Difference between plano-convex and biconvex lens

[klng]

Hi all,

I am implementing a lab activity for a 2 lens set-up that will serve as a simple telescope.

In the teacher's manual, it lists down 2 plano-convex lenses, with the 2 curved surfaces facing each other. The plane faces will respectively face the light source and the observer's eye.

A simple net search shows that regardless of which side (i.e. plane or curved) of the planoconvex lens is facing the light source, the point of convergence of the light rays will be the same on the opposite side of the lens.

Which then begs the following 2 questions, what then is the key difference(s) between a plano-convex lens and a biconvex lens? Will my 'telescope' fail to work if i use 2 biconvex lens instead?

Thanks in advance. Physics Forums rock!

 

[Lambduh]

It won't matter at all. For a set up like a simple telescope all that matters are the focal lengths of the lenses.

There shouldn't be much of a difference at all.

 

[Redbelly98]

Biconvex lenses will be worse than plano-convex in terms of spherical aberrations.

Using two plano-convex lenses, with the plane surfaces facing each other, would minimize spherical aberrations in a telescope. It seems the teacher's manual got it wrong, or the author was not considering aberrations when they made the telescope diagram.

 

[Andy Resnick]

Redbelly98's correct- the idea is to have each surface participate equally in the optical power of the combined instrument. For example, using a plano-convex singlet to expand and collimate a light coming out of a pinhole (a spatial filter), putting the plane side facing the collimated beam side will result in considerably more spherical aberration than placing the plane side towards the pinhole- in the first situation, the plae surface contributes zero optical power, while in the second it contributes power.

 

[klng]

Thanks a lot to all those who have applied. This forum is a great resource haven.

So to conclude, a better way to have a better telescope will be to have the 2 plane surfaces facing each other. The curved surfaces will then face the light source and the observer's eye respectively. Is this the right conclusion?

 

[Redbelly98]

Yes, that's right.

 

[Artie84]

What's written here is correct in many cases, but it is dependent on what your application is:

1. If your 'telescope' is for imaging distant objects:

In this case the object is near infinity and the incoming field can be considered nearly collimated. Plano-convex lenses are best, with flat surfaces facing the inside of the telescope. The goal is to have both sides of the lens active in deviating the light direction.

2. If your 'telescope' is being used for image relay of small, nearby objects about a focal distance away from the lenses:

Plano-convex is fine, but the flat surfaces should now be facing outward. If the magnification of this image relay system is close to 1:1, then the use of biconvex lenses will eliminate most abberation. If the magnification is far from 1:1, then biconvex lenses will make things worse.

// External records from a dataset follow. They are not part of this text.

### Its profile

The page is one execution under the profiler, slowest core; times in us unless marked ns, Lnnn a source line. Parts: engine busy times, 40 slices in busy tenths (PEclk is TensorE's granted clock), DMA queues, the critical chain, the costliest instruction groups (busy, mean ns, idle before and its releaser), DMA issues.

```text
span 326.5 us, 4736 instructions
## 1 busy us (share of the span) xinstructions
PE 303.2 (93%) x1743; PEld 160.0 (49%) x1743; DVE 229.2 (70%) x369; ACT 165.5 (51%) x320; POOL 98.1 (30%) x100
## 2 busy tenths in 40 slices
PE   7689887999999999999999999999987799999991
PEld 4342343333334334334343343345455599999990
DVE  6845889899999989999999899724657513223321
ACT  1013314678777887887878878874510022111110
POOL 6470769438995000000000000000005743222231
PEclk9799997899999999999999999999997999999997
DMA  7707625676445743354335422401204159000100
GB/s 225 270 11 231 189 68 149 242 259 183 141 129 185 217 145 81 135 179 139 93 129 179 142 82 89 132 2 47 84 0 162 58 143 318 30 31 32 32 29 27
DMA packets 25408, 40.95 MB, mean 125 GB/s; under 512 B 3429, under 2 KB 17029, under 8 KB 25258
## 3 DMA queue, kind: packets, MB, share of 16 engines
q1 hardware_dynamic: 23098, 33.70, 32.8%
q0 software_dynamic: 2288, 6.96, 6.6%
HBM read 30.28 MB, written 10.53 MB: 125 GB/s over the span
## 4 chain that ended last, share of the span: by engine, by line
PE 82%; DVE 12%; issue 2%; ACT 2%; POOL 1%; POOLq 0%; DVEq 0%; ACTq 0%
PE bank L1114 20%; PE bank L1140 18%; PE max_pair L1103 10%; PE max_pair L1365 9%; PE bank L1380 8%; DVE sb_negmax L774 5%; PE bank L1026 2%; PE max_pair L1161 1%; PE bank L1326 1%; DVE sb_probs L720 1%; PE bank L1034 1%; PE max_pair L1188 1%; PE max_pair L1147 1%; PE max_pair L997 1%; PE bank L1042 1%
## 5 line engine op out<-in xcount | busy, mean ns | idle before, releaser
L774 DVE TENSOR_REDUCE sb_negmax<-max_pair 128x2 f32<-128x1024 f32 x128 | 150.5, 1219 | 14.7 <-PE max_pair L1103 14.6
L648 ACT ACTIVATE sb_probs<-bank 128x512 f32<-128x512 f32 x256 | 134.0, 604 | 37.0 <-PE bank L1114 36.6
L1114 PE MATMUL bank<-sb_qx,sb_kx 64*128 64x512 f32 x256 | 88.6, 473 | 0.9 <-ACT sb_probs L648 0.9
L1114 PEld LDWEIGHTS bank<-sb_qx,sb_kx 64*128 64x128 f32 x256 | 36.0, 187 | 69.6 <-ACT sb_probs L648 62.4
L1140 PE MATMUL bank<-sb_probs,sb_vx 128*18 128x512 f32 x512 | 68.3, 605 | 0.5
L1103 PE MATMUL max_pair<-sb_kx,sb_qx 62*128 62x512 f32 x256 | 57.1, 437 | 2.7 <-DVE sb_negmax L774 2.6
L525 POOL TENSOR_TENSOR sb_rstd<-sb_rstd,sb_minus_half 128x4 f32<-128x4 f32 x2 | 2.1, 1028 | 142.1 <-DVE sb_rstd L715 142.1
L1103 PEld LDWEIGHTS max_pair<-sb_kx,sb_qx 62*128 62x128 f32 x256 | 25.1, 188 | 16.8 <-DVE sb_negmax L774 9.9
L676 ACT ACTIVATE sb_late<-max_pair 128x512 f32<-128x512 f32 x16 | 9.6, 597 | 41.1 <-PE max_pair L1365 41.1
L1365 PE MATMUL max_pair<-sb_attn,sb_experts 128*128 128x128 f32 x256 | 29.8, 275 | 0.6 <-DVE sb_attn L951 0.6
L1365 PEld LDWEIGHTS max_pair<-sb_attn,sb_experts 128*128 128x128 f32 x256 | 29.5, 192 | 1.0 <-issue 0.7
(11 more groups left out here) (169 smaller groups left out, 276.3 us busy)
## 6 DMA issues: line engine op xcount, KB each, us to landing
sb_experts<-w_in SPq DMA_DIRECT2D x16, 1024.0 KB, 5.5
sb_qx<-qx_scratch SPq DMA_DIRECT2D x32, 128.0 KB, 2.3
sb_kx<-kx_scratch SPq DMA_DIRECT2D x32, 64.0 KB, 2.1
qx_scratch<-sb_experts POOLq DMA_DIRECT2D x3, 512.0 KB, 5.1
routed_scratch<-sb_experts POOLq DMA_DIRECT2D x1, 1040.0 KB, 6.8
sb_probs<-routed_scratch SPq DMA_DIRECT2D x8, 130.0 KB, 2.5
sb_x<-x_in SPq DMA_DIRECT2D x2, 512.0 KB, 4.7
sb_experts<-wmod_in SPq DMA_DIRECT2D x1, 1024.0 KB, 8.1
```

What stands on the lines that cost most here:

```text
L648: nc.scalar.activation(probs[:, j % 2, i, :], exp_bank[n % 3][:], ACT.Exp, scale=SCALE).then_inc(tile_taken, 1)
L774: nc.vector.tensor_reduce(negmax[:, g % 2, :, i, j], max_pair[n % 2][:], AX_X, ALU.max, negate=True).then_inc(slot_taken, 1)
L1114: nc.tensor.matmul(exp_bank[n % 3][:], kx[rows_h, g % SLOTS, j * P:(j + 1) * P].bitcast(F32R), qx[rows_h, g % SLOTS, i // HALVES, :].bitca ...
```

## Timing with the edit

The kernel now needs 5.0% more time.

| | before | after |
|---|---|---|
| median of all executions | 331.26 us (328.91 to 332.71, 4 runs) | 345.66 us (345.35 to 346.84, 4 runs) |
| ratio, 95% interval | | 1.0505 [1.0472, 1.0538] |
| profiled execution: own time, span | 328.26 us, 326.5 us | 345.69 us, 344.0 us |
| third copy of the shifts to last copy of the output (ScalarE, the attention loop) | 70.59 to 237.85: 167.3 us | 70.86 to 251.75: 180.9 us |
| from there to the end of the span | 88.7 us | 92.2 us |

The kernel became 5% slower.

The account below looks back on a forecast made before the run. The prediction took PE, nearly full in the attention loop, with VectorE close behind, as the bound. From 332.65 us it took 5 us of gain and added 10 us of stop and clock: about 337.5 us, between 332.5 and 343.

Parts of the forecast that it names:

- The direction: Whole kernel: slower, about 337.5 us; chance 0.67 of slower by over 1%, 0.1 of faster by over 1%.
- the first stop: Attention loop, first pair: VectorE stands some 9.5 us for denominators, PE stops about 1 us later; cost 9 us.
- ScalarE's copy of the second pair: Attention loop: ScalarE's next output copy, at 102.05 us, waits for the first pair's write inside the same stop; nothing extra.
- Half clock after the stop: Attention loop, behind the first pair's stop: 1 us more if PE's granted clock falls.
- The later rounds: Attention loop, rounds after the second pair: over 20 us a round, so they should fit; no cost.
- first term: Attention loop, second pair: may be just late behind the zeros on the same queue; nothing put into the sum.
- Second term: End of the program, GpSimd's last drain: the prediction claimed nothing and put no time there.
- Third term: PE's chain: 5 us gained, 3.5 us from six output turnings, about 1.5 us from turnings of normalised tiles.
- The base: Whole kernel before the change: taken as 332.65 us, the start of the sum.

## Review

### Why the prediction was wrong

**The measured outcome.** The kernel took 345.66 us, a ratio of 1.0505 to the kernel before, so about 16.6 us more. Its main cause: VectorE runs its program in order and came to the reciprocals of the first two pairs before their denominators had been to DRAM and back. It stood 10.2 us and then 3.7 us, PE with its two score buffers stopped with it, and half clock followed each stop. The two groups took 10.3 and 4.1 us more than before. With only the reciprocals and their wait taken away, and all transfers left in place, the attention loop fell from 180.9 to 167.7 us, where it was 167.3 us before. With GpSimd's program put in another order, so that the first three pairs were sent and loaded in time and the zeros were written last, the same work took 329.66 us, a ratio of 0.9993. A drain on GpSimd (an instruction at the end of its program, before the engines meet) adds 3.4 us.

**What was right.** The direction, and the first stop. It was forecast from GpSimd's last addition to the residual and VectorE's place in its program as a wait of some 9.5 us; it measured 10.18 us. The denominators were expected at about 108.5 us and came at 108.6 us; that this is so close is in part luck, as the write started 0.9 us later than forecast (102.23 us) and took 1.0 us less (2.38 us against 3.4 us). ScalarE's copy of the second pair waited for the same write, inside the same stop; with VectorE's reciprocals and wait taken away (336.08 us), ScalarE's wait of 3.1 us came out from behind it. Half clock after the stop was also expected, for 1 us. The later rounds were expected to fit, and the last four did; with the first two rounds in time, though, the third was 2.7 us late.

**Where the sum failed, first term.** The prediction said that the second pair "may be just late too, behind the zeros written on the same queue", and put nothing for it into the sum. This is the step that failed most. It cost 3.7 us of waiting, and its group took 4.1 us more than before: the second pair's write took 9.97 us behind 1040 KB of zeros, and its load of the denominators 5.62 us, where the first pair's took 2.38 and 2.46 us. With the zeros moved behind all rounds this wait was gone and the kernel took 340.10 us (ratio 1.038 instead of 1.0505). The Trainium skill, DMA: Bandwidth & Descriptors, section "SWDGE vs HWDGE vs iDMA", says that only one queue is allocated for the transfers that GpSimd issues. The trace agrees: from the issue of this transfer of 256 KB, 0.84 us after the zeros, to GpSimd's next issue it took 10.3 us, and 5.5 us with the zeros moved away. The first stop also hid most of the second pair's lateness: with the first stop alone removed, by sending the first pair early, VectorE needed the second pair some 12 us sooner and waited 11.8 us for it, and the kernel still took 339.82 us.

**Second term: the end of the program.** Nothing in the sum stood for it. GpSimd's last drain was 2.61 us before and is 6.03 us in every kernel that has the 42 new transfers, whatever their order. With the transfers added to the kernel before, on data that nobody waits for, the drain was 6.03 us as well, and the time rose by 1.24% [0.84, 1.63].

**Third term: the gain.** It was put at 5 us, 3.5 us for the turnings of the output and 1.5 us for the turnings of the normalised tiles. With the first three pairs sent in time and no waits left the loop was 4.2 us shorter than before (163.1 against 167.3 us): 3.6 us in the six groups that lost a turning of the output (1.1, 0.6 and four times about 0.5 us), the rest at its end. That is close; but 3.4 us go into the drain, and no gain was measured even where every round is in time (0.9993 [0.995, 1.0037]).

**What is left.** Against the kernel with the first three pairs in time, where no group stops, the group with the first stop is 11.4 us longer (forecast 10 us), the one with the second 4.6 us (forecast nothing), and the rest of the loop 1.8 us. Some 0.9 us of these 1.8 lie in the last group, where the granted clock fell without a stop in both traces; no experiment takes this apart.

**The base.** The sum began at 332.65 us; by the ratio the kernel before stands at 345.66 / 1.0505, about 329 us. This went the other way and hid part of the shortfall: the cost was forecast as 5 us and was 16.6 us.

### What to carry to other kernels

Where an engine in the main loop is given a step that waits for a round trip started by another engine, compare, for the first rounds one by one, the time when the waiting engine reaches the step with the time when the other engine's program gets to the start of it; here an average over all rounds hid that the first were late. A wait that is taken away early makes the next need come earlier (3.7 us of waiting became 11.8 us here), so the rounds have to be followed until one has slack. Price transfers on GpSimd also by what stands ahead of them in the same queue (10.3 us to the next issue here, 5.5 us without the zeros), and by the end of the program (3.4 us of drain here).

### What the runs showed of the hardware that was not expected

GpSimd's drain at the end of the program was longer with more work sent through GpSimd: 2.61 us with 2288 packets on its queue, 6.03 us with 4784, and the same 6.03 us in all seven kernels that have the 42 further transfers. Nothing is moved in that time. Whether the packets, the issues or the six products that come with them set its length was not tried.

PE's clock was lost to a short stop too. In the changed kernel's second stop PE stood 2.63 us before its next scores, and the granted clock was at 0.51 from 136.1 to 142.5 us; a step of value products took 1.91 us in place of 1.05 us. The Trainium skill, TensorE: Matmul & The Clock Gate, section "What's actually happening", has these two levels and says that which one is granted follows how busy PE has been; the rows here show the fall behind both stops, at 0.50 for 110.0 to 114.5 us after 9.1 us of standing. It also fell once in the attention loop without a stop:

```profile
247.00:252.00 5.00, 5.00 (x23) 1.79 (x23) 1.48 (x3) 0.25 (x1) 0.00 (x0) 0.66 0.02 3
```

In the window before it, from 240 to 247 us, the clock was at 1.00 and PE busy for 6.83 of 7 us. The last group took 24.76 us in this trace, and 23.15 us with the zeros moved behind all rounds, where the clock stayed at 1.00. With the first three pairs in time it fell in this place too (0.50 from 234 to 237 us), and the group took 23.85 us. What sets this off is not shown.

In any case, orientation and use of plano-convex vs. biconvex lenses won't matter terribly much. You will still form a fine image so long as the lenses are the correct distance apart. These details only affect small distortions in the image.

 

[udayag]

hi to alll

I am new to this forum. I have small doubt regarding converging light beam. I have highly diverge light beam of diameter of 1cm. I want to focus or converge the light beam with the distance of 20cm.How can i achieve maximum focus without much loss? which type of lens shall i use?.

I planned to use of planoconvex lens. expecting the your earliest response guys

Thank you for your attention

 

[Artie84]

Hi Udayag,

This is probably not the right thread for your question, but I'll try to answer it anyway.

First, your question is not very clear. My guess is that you are trying to focus a large diverging beam, and you want the focus to be 20cm away from your lens.

If you are focusing a collimated beam, this is easy: Just use a 20cm focal length lens.

If you are focusing a diverging beam, it is more difficult. If you know where the previous focus is, you can use the lens equation, $$/frac{1}{f}=/frac{1}{d_o}+/frac{1}{d_i}$$ to determine the focal length. If not, you can try trial and error.

The most typical way to focus a diverging beam is in a "4-f system", meaning four focal lengths. This actually uses two lenses. The first lens collimates the diverging beam, and the second focuses it. This is used for systems where it is important to preserve the wavefront shape across distances. If your beam is a simple gaussian beam (the standard output of most solid-state lasers), you don't need to worry about the 4-f configuration.

Either way, to minimize loss you need to make sure you have an appropriate coating on your lens. An uncoated lens will typically give you 8% loss (a 4% reflection on both the front and back surfaces). It is standard to sell lenses with broadband coatings that reduce loss to less than 1% over a range of wavelengths.